Data records:
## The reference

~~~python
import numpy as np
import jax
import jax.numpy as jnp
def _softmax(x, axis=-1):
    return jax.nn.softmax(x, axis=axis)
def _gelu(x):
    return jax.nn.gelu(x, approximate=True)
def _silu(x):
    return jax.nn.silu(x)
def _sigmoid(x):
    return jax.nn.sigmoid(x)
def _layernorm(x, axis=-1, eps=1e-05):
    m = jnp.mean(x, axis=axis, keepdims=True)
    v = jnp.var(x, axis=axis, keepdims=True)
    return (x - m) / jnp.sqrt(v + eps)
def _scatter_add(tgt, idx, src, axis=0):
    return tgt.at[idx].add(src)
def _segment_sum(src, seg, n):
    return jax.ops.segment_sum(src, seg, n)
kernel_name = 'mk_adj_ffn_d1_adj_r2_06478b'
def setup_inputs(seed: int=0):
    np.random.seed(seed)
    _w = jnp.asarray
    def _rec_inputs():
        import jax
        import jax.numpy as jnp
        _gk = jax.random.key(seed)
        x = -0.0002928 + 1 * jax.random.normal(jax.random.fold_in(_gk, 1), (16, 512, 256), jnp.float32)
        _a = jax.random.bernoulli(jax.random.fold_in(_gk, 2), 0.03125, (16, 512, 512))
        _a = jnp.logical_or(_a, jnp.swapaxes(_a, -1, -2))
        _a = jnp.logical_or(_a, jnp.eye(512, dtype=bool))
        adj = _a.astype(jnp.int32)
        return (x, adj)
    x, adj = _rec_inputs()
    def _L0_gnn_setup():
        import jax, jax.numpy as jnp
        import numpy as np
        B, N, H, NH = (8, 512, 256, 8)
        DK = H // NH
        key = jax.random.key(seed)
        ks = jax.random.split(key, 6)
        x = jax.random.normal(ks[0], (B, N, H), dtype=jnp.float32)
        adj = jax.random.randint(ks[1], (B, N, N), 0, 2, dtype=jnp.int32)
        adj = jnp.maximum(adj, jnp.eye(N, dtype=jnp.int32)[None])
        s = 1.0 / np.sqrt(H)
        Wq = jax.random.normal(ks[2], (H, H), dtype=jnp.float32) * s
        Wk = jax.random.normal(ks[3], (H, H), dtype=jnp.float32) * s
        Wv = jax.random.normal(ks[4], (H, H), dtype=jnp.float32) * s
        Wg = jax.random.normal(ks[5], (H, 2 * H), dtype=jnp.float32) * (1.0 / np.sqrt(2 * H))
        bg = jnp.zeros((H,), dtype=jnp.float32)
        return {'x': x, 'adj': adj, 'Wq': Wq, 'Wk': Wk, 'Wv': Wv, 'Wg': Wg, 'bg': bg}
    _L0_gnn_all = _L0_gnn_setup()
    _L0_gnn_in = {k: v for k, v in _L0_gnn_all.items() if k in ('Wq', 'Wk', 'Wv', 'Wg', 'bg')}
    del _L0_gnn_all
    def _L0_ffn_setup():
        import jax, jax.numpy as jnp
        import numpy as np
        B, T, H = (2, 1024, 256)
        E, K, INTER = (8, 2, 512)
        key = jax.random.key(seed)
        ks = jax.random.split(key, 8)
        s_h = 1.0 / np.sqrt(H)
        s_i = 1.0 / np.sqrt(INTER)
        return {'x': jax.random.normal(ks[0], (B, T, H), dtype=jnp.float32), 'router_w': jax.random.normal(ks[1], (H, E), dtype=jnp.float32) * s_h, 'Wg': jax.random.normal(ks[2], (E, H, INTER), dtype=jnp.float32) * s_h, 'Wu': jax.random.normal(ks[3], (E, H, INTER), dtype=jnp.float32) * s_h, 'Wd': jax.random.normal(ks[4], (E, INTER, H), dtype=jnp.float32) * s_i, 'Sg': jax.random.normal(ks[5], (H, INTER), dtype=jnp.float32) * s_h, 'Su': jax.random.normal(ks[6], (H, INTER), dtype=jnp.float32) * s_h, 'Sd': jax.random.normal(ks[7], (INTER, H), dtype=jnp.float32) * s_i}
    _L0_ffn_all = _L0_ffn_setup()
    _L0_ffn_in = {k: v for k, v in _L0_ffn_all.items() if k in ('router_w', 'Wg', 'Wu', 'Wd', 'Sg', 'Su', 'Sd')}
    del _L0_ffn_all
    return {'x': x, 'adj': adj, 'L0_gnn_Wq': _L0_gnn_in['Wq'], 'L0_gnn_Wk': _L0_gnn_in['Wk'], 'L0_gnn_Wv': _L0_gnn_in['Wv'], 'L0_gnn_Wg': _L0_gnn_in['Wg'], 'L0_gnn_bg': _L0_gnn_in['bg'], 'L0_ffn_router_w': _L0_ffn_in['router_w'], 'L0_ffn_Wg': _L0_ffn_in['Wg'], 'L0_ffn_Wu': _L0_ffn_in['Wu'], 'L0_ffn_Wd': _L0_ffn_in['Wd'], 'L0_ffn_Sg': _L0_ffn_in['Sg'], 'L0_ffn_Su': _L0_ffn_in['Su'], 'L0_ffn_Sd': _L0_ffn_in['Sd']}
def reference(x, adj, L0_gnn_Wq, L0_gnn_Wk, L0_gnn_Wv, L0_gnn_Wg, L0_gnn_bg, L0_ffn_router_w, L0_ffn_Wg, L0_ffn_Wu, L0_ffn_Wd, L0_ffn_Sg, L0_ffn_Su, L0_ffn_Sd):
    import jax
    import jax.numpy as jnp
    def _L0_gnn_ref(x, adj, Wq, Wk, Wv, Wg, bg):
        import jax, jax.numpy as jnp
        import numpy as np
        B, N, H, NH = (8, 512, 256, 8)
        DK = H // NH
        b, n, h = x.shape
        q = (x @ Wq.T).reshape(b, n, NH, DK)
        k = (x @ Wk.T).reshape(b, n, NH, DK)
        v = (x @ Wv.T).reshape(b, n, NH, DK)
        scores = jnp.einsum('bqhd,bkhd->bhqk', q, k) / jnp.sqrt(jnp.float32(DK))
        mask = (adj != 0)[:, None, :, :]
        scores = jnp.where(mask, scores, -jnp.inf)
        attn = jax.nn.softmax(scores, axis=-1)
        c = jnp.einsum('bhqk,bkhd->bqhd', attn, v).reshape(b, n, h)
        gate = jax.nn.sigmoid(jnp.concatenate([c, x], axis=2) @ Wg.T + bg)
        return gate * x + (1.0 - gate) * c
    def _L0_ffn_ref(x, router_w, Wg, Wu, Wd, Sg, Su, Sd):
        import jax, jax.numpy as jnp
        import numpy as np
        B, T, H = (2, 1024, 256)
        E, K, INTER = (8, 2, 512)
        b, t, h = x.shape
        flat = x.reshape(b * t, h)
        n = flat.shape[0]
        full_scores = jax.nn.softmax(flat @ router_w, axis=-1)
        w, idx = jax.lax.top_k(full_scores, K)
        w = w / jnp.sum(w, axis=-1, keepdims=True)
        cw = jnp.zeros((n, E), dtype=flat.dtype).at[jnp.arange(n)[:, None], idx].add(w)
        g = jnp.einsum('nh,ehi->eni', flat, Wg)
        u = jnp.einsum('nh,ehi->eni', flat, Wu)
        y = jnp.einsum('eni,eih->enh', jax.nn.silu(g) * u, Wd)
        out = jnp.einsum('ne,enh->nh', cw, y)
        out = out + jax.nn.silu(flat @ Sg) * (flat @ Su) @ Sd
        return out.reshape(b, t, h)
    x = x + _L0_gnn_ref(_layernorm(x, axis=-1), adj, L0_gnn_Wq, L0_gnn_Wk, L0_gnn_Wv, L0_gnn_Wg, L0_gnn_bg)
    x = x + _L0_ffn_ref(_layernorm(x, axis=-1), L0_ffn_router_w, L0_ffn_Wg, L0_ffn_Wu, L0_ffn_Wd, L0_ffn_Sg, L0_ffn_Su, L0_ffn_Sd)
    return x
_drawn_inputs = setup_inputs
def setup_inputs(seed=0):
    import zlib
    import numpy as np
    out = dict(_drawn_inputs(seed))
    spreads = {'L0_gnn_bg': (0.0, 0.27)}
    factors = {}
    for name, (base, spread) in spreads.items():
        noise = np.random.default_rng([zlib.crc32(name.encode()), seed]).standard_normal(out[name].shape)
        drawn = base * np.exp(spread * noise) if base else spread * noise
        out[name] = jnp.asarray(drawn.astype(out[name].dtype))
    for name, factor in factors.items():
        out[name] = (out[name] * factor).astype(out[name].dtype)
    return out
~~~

Prompt: Scan the listing for the string "einsum". Copy each line that has it.

Answer:
        scores = jnp.einsum('bqhd,bkhd->bhqk', q, k) / jnp.sqrt(jnp.float32(DK))
        c = jnp.einsum('bhqk,bkhd->bqhd', attn, v).reshape(b, n, h)
        g = jnp.einsum('nh,ehi->eni', flat, Wg)
        u = jnp.einsum('nh,ehi->eni', flat, Wu)
        y = jnp.einsum('eni,eih->enh', jax.nn.silu(g) * u, Wd)
        out = jnp.einsum('ne,enh->nh', cw, y)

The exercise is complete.